Design principles

The following is a list of design principles when creating Scooter Framework.

Type less and accomplish more

There are many useless labor works in Java programming, such as typing attributes of a domain class, typing getter and setter methods for every attribute, start-stop-restart web servers, packaging-and-repackaging deployment files, etc. These labor works consume a significant amount of our time.

However, we are hired as a programmer not a typist. We are tasked to solve a business problem, not strike keys. A good framework should help programmers doing less useless labor work and accomplish more.

Scooter Framework comes with the following capabilities that save programmers from non-business related laboring work:

Embrace databases

Databases are not evil. They are valuable tools that store data and application states. Many enterprises have invested millions of labor hours in database sql queries, functions, and stored procedures etc.

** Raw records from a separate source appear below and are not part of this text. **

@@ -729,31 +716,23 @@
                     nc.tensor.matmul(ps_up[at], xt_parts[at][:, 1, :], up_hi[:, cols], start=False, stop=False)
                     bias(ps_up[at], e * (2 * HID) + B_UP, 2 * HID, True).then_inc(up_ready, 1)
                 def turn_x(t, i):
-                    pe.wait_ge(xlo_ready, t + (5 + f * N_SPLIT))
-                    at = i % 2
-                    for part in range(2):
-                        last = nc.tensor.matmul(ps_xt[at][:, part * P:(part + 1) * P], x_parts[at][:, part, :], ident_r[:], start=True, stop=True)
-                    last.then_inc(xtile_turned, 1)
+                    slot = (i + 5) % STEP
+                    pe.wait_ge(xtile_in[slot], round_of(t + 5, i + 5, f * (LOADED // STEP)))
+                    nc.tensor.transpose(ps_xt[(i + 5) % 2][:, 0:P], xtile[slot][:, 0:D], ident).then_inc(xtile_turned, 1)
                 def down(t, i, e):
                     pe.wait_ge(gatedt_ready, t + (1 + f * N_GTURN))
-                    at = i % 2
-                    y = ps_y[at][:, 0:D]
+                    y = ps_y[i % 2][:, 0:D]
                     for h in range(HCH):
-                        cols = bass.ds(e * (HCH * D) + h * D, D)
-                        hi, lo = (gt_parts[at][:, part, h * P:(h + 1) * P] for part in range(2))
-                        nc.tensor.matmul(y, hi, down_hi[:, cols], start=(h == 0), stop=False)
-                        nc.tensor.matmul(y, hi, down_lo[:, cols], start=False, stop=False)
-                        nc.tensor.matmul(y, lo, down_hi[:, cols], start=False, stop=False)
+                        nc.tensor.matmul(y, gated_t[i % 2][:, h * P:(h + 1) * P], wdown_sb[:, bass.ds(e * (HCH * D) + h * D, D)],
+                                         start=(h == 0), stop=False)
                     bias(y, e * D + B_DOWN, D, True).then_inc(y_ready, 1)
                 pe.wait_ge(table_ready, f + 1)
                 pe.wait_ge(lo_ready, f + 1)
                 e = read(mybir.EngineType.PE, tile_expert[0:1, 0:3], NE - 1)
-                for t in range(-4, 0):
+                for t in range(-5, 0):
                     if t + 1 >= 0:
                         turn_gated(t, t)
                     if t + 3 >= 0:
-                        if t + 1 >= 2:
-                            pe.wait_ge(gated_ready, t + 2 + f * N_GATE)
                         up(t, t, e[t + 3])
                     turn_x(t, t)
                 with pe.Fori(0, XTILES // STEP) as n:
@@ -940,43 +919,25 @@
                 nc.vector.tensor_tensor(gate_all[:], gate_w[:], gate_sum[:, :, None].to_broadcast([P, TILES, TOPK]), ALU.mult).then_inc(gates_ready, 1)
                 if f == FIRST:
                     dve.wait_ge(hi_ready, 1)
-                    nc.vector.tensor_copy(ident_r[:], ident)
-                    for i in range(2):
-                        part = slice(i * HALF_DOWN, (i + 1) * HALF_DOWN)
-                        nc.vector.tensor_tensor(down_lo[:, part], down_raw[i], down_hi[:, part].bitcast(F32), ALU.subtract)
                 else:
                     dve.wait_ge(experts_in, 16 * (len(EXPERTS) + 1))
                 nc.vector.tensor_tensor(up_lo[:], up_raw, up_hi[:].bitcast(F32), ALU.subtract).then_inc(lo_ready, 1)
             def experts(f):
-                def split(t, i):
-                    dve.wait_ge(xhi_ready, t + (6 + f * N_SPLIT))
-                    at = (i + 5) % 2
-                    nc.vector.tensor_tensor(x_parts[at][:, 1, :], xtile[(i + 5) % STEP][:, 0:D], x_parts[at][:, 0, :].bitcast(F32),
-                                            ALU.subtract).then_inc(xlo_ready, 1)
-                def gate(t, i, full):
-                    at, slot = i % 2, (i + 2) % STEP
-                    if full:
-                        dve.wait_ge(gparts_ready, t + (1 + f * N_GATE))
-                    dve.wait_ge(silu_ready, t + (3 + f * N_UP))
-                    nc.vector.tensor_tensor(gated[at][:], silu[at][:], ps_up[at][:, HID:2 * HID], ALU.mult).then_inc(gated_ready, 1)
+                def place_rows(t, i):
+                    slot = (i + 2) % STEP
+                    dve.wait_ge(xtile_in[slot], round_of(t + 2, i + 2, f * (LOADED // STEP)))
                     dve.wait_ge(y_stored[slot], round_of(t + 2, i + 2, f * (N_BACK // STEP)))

Scooter Framework recognizes this fact and have the following features to work with databases:

  • Composite primary key friendly
  • Configurable database table name pattern
  • Active Record based domain model
  • Using SQL statements directly inside Java code
  • Managing SQL statements in an external property file
  • Multiple databases

Convention over configuration (COC)

The importance of COC principle can be presented by comparing Java code written with and without COC in mind.

The following Java code and database script samples are copied from a published paper on a popular technology portal site. The Java code is written based on some other orm frameworks.

import javax.persistence.*;

@Entity
@Table(name = "PURCHASE_ORDERS")
@IdClass(BillingAddress.class)
public class PurchaseOrder {

    PurchaseOrder() {}

    PurchaseOrder(BillingAddress billingAddress) {
    street = billingAddress.getStreet();
    city = billingAddress.getCity();
    }

    @Id
    @AttributeOverrides({
    @AttributeOverride(name = "street",
    column = @Column(name="STREET")),
    @AttributeOverride(name = "city",
    column = @Column(name="CITY"))
    })

    private String street;
    private String city;
    private String itemName;

    public String getItemName() {
        return itemName;
    }

    public void setItemName(String itemName) {
        this.itemName = itemName;
    }
}
The corresponding database schema:
create table PURCHASE_ORDERS (
        street varchar(255) not null,
        city varchar(255) not null,
        itemName varchar(255),
        primary key (street, city)
);

When using Scooter Framework, the domain class becomes much clearer and simpler with just a few lines of code.

package com.example.store.model;

import com.scooterframework.orm.activerecord.ActiveRecord;

public class PurchaseOrder extends ActiveRecord {
}

By comparing the same PurchaseOrder class implemented by different frameworks, we can see that annotations are unnecessary:

    No need to declare @Entity: It is a model (entity) class as long as it is in the model directory.
    No need to declare @Table: The table name can be decoded from the model class name.
    No need to declare @IdClass and @Id: primary key fields are detected automatically.
    No need to use @AttributeOverrides: there is no attribute listing.
    No need to use @Column: columns are part of meta data that we can get from the database.
    No need to write getters and setters: there is no need to repeat each column as attribute.

This is the power of COC.

Don't repeat yourself (DRY)

Many J2EE frameworks keep database meta data in a config file which are usually in xml format. Developers have to maintain a mapping file for each table in the database.

This sometimes causes lots of headache for developers as they have to make sure the database meta data on their side is in sync with the database meta data inside the database. This extra work is a direct consequence of violating this DRY principle.

Scooter Framework saves:

  • No duplicating domain model meta data in Java code
  • Automatic detecting database schema changes

Test friendly

Testing is very important in software development. Scooter Framework targets database-backed application development. It comes with a set of test classes so that developers can do unit testing and functional testing by simply executing a test target in build.xml script. See test guide for more details.